Support for BioPerl's more complete Bio::SeqI interface, which includes those things, still needs to be implemented. If you are interested in helping with this, please contact GMOD!

id, primary_id, display_id

These are aliases for name(), which just returns the contents of the feature.name field

seq

  Alias for $feature->residues()

subseq( $start, $end )

Same as Bio::PrimarySeq subseq method, with one important exception.
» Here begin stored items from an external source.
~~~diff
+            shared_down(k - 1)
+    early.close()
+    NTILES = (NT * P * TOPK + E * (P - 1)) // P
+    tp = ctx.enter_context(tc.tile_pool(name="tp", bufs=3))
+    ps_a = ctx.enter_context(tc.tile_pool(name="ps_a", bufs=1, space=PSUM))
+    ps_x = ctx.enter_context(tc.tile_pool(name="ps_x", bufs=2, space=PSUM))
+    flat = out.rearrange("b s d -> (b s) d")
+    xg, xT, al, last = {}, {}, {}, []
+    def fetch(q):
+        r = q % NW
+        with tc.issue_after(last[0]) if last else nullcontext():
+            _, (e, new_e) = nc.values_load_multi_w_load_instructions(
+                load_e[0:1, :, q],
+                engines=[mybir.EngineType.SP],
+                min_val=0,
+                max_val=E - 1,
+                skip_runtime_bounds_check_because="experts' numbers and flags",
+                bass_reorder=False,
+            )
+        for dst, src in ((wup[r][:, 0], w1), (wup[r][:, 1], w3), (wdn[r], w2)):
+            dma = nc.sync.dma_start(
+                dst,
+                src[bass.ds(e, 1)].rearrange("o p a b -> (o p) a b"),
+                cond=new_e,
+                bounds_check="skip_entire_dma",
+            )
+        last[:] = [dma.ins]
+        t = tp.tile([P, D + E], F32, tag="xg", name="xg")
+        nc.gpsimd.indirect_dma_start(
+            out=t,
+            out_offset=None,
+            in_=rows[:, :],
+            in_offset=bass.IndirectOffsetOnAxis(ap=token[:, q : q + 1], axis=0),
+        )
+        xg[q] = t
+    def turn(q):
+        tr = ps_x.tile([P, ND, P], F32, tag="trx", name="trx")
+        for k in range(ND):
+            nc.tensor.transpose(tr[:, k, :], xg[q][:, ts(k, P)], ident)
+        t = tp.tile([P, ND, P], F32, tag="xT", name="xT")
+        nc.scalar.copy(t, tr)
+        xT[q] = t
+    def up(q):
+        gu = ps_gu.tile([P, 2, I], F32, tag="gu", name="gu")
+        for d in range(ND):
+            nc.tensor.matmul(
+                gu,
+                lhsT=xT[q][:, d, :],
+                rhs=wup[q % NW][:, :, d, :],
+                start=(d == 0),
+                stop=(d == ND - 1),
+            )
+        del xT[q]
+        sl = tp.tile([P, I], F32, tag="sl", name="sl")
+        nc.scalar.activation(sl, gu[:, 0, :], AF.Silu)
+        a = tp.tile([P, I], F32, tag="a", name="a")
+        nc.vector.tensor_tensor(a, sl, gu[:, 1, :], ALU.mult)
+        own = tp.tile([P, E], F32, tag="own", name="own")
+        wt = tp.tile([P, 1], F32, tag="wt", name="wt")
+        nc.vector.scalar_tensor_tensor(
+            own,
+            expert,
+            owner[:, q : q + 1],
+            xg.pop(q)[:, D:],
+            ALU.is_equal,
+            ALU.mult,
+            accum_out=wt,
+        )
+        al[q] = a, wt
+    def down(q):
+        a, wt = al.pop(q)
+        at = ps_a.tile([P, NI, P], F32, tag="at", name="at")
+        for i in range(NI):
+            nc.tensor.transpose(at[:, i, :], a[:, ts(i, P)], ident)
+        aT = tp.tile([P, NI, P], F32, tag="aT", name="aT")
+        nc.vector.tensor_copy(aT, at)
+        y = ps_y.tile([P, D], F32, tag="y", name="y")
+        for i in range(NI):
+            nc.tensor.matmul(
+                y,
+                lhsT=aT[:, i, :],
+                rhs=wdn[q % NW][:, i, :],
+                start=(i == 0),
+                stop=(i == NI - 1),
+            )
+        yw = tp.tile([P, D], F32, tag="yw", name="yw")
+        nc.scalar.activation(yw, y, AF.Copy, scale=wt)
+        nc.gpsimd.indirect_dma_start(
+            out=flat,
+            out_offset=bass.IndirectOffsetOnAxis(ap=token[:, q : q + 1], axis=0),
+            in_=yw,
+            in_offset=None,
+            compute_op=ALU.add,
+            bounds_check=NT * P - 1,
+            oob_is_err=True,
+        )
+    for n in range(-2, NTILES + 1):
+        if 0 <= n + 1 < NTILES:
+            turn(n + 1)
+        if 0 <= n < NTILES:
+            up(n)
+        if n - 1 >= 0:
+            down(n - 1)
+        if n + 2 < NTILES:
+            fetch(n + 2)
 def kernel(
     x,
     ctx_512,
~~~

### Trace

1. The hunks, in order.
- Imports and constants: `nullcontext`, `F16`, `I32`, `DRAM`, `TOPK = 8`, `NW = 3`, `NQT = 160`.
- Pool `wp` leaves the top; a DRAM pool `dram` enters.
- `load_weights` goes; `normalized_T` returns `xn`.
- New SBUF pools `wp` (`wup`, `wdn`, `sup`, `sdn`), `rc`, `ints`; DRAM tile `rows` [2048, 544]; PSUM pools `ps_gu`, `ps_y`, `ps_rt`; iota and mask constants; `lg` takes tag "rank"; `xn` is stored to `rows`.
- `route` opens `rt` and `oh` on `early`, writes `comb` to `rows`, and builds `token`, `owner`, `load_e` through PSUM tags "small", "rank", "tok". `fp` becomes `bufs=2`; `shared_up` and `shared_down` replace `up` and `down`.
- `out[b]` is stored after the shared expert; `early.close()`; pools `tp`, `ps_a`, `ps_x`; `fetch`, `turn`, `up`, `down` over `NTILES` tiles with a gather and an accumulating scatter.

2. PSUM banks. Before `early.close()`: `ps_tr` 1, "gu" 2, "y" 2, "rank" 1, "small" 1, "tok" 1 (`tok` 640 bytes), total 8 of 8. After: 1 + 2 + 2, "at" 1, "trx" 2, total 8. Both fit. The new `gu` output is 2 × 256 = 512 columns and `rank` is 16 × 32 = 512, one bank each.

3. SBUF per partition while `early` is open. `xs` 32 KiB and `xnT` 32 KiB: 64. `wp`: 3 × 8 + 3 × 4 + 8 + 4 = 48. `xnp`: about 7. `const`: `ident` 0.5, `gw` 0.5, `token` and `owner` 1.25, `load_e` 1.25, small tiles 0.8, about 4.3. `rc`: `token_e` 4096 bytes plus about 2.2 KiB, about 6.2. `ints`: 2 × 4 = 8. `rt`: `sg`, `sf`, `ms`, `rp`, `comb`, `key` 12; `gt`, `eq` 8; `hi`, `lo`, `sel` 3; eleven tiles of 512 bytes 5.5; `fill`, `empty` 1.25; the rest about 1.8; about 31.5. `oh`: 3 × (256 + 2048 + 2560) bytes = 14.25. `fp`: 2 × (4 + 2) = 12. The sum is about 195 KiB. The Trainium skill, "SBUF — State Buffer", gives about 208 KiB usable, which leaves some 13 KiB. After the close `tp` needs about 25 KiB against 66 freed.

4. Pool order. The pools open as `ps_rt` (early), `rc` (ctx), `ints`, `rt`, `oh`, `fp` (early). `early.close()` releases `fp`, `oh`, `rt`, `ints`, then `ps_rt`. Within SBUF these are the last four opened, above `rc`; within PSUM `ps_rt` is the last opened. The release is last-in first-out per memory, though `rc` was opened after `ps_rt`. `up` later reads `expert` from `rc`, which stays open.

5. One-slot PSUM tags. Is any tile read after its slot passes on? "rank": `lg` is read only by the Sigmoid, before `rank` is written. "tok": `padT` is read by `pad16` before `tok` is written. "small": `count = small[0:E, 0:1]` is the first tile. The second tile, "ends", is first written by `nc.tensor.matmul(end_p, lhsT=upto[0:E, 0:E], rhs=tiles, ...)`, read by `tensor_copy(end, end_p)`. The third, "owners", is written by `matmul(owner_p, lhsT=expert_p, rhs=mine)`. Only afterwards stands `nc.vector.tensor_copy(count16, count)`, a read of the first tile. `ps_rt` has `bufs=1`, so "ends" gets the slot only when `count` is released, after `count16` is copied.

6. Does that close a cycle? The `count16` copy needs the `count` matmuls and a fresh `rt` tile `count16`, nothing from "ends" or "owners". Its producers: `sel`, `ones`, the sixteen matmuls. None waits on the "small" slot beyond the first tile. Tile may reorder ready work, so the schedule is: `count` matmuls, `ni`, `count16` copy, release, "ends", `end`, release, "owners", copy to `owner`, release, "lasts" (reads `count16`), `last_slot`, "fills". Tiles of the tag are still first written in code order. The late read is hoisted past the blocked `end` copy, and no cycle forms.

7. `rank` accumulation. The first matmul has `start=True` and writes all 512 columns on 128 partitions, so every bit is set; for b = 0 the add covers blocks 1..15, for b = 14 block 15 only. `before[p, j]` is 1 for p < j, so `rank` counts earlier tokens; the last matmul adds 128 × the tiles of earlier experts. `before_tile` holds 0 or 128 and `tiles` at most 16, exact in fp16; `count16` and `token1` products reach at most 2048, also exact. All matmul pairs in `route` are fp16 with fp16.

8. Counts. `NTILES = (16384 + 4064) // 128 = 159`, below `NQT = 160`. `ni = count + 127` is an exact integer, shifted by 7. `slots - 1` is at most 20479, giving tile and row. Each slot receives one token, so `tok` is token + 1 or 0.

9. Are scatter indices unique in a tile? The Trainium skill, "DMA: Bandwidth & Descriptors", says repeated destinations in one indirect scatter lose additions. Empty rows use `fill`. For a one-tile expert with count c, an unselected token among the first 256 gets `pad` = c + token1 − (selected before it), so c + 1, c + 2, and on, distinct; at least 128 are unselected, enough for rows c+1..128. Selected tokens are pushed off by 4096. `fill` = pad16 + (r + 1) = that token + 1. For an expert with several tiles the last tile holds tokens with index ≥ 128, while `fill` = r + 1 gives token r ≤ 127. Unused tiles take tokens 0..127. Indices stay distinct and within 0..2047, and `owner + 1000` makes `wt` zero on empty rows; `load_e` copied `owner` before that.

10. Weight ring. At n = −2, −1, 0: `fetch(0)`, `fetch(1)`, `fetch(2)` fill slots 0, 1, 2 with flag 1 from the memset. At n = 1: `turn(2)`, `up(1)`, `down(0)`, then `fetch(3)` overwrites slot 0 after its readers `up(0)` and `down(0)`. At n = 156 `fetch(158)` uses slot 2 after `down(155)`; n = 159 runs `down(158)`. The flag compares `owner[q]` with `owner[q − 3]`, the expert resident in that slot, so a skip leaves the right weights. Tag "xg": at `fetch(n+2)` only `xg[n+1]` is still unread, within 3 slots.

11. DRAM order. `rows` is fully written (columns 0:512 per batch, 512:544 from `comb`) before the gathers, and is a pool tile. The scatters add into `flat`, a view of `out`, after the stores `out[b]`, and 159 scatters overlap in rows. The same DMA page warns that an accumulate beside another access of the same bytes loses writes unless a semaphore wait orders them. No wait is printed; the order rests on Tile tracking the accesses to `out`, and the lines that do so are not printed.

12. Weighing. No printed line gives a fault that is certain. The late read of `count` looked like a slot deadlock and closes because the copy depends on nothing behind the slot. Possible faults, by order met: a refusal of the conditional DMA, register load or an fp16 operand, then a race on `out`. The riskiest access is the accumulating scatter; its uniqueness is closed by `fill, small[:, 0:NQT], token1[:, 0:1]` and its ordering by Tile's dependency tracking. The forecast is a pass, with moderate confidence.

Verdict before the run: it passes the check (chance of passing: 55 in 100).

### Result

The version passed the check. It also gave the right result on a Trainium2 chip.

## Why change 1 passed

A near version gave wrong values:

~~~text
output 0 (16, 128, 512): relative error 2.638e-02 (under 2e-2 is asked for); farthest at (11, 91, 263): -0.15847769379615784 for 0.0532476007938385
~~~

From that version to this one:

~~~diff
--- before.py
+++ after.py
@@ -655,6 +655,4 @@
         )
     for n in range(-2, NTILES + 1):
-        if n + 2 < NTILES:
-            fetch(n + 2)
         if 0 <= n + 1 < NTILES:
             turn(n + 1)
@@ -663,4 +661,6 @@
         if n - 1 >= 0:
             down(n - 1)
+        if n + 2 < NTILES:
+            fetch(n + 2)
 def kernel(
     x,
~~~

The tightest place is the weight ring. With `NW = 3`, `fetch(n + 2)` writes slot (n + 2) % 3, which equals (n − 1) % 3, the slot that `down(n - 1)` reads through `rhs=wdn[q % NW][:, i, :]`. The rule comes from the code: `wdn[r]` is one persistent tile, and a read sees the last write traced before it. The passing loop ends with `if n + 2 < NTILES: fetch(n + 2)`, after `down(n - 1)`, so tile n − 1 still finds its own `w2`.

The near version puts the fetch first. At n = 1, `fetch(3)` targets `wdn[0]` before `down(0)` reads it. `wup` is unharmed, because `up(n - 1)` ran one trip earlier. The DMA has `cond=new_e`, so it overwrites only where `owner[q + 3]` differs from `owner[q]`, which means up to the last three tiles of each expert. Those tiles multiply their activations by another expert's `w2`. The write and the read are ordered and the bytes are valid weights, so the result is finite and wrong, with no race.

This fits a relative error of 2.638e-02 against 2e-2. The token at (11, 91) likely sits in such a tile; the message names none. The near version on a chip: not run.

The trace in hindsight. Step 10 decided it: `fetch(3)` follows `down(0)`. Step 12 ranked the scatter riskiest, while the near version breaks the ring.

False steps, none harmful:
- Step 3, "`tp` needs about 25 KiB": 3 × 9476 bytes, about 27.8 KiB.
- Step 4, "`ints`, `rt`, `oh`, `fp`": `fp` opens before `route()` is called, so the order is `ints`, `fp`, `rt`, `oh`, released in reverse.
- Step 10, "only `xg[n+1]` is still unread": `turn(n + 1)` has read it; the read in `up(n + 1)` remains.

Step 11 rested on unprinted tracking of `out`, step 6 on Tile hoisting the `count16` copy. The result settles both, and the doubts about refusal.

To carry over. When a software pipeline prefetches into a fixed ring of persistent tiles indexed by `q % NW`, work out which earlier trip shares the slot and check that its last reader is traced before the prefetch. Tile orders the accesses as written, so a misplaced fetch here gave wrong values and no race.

If the residues column is not set (null) for this feature, it checks for a featureprop of type large_residues (irrespective of the type's CV membership), and uses its value as the sequence if it is present.

So, you can store large (i.e. megabase or greater) sequences in a large_residues featureprop, and use this subseq() method to fetch pieces of them, with the sequences never being entirely stored in memory or transferred in total from the database server to the app server. This is implemented behind the scenes by using SQL substring operations on the featureprop's value.

trunc

Same as subseq above, but return a sequence object rather than a bare string.

accession, accession_number

  Usage: say $feature->accession_number
  Desc : get an "<accession>.<version>"-style string.  gets this from
         either the primary dbxref, or the first secondary_dbxref
         found
  Args : none
  Ret : string of the form "accession.version" formed from the
        accession and version fields of either the primary or
        secondary dbxrefs

length

No arguments, returns the seqlen(), or length( $feature->residues ) if that is not defined.

desc, description

No arguments, returns the value of the first 'description' featureprop found for this feature.

alphabet

Returns "protein" if the feature's type name is "polypeptide". Otherwise, returns "dna". This is not very correct, but works in most of the use cases we've seen so far.